EXERCISE OBJECTIVE: Could you write out the opening lines of the data, word for word, stopping after the line that contains "i in range(NBACK)]"?

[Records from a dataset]

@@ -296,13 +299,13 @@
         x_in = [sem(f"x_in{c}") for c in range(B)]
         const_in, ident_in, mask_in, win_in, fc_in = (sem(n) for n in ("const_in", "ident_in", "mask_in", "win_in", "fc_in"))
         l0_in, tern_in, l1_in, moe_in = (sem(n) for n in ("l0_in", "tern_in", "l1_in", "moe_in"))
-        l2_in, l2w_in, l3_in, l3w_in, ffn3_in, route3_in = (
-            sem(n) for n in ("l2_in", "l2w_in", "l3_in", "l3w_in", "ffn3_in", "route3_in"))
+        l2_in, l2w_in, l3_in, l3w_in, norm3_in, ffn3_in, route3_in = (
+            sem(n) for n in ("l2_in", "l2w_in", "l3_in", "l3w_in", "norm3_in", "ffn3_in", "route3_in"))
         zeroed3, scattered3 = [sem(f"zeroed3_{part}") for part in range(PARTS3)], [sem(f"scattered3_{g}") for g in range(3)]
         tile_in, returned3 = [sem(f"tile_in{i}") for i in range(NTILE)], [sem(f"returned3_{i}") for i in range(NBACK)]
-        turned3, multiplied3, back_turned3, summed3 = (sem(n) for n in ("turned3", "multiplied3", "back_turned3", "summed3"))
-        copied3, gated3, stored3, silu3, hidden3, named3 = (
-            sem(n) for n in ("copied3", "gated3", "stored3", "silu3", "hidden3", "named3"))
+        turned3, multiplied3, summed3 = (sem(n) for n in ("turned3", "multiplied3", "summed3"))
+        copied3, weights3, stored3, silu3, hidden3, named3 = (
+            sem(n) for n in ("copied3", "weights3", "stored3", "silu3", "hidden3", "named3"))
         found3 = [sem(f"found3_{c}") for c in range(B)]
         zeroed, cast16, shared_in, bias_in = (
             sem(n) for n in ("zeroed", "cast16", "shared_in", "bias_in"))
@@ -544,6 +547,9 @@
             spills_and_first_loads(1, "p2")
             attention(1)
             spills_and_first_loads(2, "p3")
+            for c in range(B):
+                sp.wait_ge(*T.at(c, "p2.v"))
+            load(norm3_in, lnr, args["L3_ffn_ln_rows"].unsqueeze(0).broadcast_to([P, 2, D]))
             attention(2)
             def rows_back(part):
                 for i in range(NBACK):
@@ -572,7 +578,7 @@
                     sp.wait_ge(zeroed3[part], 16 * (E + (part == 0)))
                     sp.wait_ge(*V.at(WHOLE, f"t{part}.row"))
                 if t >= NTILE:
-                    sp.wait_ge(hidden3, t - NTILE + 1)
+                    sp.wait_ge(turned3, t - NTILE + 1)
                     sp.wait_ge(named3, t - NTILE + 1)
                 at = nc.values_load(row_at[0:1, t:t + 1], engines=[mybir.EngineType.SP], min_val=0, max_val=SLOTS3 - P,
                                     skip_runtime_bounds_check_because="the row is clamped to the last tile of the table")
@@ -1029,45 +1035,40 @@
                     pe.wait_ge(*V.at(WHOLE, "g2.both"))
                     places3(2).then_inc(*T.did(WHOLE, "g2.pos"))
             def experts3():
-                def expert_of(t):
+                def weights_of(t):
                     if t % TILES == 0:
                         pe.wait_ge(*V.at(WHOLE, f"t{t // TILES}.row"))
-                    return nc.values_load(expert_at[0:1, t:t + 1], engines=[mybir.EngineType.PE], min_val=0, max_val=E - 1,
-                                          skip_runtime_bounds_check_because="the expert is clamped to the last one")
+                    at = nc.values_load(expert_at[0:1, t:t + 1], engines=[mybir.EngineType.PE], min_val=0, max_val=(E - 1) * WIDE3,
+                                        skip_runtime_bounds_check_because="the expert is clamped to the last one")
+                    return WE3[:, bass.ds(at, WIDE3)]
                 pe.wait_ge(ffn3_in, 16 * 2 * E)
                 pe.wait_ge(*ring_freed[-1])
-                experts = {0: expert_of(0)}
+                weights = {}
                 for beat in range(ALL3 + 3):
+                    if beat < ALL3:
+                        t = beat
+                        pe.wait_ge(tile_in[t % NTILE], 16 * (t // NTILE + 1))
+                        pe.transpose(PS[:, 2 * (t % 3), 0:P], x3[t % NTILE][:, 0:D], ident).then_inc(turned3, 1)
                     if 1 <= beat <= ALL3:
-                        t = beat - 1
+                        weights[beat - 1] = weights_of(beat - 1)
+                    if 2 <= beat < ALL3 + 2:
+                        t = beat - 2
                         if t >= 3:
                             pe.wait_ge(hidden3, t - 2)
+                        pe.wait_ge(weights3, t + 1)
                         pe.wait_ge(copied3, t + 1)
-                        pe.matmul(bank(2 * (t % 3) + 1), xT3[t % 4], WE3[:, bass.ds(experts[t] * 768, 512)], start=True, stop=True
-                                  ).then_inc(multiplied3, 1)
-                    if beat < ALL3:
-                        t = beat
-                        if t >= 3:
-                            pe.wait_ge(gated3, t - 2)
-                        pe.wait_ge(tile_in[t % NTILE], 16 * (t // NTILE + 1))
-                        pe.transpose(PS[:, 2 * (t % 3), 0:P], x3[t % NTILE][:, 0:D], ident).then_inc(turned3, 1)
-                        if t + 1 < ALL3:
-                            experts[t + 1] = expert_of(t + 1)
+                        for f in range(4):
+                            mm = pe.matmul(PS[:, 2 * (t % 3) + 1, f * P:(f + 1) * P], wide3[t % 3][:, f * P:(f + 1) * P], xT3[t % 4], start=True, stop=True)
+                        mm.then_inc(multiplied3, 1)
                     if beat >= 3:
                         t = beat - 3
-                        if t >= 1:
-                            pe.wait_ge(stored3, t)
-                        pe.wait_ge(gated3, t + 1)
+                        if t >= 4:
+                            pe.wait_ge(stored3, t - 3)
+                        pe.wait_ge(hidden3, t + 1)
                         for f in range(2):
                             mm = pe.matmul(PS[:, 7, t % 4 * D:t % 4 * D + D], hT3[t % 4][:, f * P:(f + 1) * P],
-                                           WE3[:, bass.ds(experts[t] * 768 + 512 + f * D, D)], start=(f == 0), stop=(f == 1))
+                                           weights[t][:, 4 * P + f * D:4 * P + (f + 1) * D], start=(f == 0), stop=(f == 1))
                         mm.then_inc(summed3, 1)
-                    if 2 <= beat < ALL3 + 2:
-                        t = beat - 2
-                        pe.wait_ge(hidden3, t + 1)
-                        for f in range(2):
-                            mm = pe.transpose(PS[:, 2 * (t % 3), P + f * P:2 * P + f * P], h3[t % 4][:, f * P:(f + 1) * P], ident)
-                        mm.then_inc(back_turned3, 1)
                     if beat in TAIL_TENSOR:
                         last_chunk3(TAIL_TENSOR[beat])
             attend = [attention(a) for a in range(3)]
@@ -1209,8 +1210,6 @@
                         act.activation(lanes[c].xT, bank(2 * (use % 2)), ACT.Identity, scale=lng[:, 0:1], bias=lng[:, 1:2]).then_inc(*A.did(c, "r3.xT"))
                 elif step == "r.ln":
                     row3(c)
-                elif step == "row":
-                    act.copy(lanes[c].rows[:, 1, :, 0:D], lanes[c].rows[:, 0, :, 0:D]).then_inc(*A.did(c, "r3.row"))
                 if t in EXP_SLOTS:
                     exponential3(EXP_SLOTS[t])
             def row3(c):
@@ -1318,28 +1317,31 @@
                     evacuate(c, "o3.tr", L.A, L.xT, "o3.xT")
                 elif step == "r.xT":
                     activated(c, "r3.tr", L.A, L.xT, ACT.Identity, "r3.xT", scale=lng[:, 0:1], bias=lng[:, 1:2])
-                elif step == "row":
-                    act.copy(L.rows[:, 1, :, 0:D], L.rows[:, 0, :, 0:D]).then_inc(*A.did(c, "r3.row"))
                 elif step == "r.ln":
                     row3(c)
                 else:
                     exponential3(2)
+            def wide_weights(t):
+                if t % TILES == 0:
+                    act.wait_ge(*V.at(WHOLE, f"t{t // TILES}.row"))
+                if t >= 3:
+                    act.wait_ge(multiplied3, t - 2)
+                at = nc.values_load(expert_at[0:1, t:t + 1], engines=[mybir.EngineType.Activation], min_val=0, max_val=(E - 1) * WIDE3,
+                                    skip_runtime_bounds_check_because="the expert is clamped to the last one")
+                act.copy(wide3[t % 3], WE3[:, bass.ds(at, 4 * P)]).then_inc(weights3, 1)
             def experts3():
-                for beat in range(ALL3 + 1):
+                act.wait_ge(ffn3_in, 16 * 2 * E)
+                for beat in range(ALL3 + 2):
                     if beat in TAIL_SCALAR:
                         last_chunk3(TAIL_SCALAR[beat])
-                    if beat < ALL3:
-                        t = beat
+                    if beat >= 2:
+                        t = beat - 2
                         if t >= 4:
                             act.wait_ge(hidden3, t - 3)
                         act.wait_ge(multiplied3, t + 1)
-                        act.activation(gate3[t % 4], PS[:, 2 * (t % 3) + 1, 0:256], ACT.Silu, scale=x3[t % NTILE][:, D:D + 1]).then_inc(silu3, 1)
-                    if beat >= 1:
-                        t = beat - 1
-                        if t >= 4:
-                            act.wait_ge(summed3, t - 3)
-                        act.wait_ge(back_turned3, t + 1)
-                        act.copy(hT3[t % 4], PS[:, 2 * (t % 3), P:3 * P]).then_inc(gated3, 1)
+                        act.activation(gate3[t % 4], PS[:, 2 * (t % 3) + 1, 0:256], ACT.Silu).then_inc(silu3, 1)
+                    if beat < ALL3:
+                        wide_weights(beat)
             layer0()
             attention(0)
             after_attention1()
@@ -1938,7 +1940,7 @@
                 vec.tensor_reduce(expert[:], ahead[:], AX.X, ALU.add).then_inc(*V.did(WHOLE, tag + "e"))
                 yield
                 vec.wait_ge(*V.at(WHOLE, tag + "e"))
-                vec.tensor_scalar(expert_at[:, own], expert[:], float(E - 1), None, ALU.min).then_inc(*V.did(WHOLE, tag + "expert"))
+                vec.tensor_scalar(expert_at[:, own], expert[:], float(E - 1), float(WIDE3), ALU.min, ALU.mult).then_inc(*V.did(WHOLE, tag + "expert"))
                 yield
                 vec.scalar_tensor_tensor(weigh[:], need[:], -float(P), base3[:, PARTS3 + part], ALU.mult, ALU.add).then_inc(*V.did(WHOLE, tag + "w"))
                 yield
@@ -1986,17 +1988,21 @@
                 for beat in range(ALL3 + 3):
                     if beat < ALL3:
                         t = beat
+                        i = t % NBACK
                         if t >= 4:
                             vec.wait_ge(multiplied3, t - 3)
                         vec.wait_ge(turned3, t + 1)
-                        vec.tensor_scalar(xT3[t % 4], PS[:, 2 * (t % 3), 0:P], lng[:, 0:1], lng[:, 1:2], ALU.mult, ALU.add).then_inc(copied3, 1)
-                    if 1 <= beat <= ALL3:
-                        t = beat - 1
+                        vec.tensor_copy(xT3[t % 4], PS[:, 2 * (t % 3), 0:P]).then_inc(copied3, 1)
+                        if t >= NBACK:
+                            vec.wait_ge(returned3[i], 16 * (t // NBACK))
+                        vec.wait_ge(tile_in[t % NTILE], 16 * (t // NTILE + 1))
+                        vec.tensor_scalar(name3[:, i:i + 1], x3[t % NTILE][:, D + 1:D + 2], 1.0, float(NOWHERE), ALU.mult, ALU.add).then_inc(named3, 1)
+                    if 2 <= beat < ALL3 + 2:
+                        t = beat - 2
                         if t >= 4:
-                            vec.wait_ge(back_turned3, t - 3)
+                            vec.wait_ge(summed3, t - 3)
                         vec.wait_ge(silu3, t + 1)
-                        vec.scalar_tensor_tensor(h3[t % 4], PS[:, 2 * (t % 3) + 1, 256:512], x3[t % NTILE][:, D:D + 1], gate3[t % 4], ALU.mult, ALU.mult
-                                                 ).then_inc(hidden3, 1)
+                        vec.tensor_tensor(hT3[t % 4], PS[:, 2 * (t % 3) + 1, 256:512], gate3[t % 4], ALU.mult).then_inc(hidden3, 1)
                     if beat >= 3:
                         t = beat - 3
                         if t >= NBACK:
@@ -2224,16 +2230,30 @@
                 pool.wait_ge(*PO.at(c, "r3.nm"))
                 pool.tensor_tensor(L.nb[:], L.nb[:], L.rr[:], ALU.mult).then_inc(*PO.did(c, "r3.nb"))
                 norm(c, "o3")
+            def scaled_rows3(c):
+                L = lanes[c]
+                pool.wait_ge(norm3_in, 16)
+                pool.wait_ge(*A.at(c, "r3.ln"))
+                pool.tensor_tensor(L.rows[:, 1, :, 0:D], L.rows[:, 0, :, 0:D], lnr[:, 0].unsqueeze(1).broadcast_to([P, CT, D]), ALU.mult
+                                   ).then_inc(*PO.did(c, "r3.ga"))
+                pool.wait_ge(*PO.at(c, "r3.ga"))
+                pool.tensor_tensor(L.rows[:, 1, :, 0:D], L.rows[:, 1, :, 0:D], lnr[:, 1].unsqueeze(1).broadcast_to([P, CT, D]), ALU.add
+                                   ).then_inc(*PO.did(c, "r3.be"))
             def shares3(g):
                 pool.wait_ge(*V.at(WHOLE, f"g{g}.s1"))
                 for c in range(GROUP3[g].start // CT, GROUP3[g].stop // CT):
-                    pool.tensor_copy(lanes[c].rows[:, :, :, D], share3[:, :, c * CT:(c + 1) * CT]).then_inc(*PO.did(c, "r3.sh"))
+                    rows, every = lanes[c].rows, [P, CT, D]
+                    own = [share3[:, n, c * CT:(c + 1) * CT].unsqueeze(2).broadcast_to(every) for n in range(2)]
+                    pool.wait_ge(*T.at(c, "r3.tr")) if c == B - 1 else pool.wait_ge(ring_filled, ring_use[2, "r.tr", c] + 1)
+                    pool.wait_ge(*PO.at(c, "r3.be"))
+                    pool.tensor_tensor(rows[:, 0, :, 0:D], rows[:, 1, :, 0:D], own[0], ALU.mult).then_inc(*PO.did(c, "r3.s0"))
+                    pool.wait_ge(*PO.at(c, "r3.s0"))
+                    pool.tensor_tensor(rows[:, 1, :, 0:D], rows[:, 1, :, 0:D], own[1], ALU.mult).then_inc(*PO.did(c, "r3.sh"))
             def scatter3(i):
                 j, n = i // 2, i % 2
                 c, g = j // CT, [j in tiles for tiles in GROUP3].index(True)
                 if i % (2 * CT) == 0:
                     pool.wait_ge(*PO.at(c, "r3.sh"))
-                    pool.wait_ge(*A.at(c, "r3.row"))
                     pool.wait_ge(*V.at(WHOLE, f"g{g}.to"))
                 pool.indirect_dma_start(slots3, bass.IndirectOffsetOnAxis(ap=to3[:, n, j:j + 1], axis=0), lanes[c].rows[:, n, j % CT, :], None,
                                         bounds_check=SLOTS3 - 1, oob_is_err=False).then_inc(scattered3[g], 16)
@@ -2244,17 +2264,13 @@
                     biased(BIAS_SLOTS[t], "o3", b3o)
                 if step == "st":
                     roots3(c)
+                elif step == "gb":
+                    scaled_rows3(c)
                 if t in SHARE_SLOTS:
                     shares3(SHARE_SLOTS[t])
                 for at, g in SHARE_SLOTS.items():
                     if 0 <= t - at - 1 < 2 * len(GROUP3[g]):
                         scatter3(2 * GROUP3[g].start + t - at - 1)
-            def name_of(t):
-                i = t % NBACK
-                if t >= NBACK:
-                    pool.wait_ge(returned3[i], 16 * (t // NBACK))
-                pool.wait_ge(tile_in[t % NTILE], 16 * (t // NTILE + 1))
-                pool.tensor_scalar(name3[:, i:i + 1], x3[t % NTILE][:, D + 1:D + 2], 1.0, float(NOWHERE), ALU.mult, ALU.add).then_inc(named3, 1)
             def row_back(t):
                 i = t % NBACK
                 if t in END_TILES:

TASK RESPONSE:
@@ -296,13 +299,13 @@
         x_in = [sem(f"x_in{c}") for c in range(B)]
         const_in, ident_in, mask_in, win_in, fc_in = (sem(n) for n in ("const_in", "ident_in", "mask_in", "win_in", "fc_in"))
         l0_in, tern_in, l1_in, moe_in = (sem(n) for n in ("l0_in", "tern_in", "l1_in", "moe_in"))
-        l2_in, l2w_in, l3_in, l3w_in, ffn3_in, route3_in = (
-            sem(n) for n in ("l2_in", "l2w_in", "l3_in", "l3w_in", "ffn3_in", "route3_in"))
+        l2_in, l2w_in, l3_in, l3w_in, norm3_in, ffn3_in, route3_in = (
+            sem(n) for n in ("l2_in", "l2w_in", "l3_in", "l3w_in", "norm3_in", "ffn3_in", "route3_in"))
         zeroed3, scattered3 = [sem(f"zeroed3_{part}") for part in range(PARTS3)], [sem(f"scattered3_{g}") for g in range(3)]
         tile_in, returned3 = [sem(f"tile_in{i}") for i in range(NTILE)], [sem(f"returned3_{i}") for i in range(NBACK)]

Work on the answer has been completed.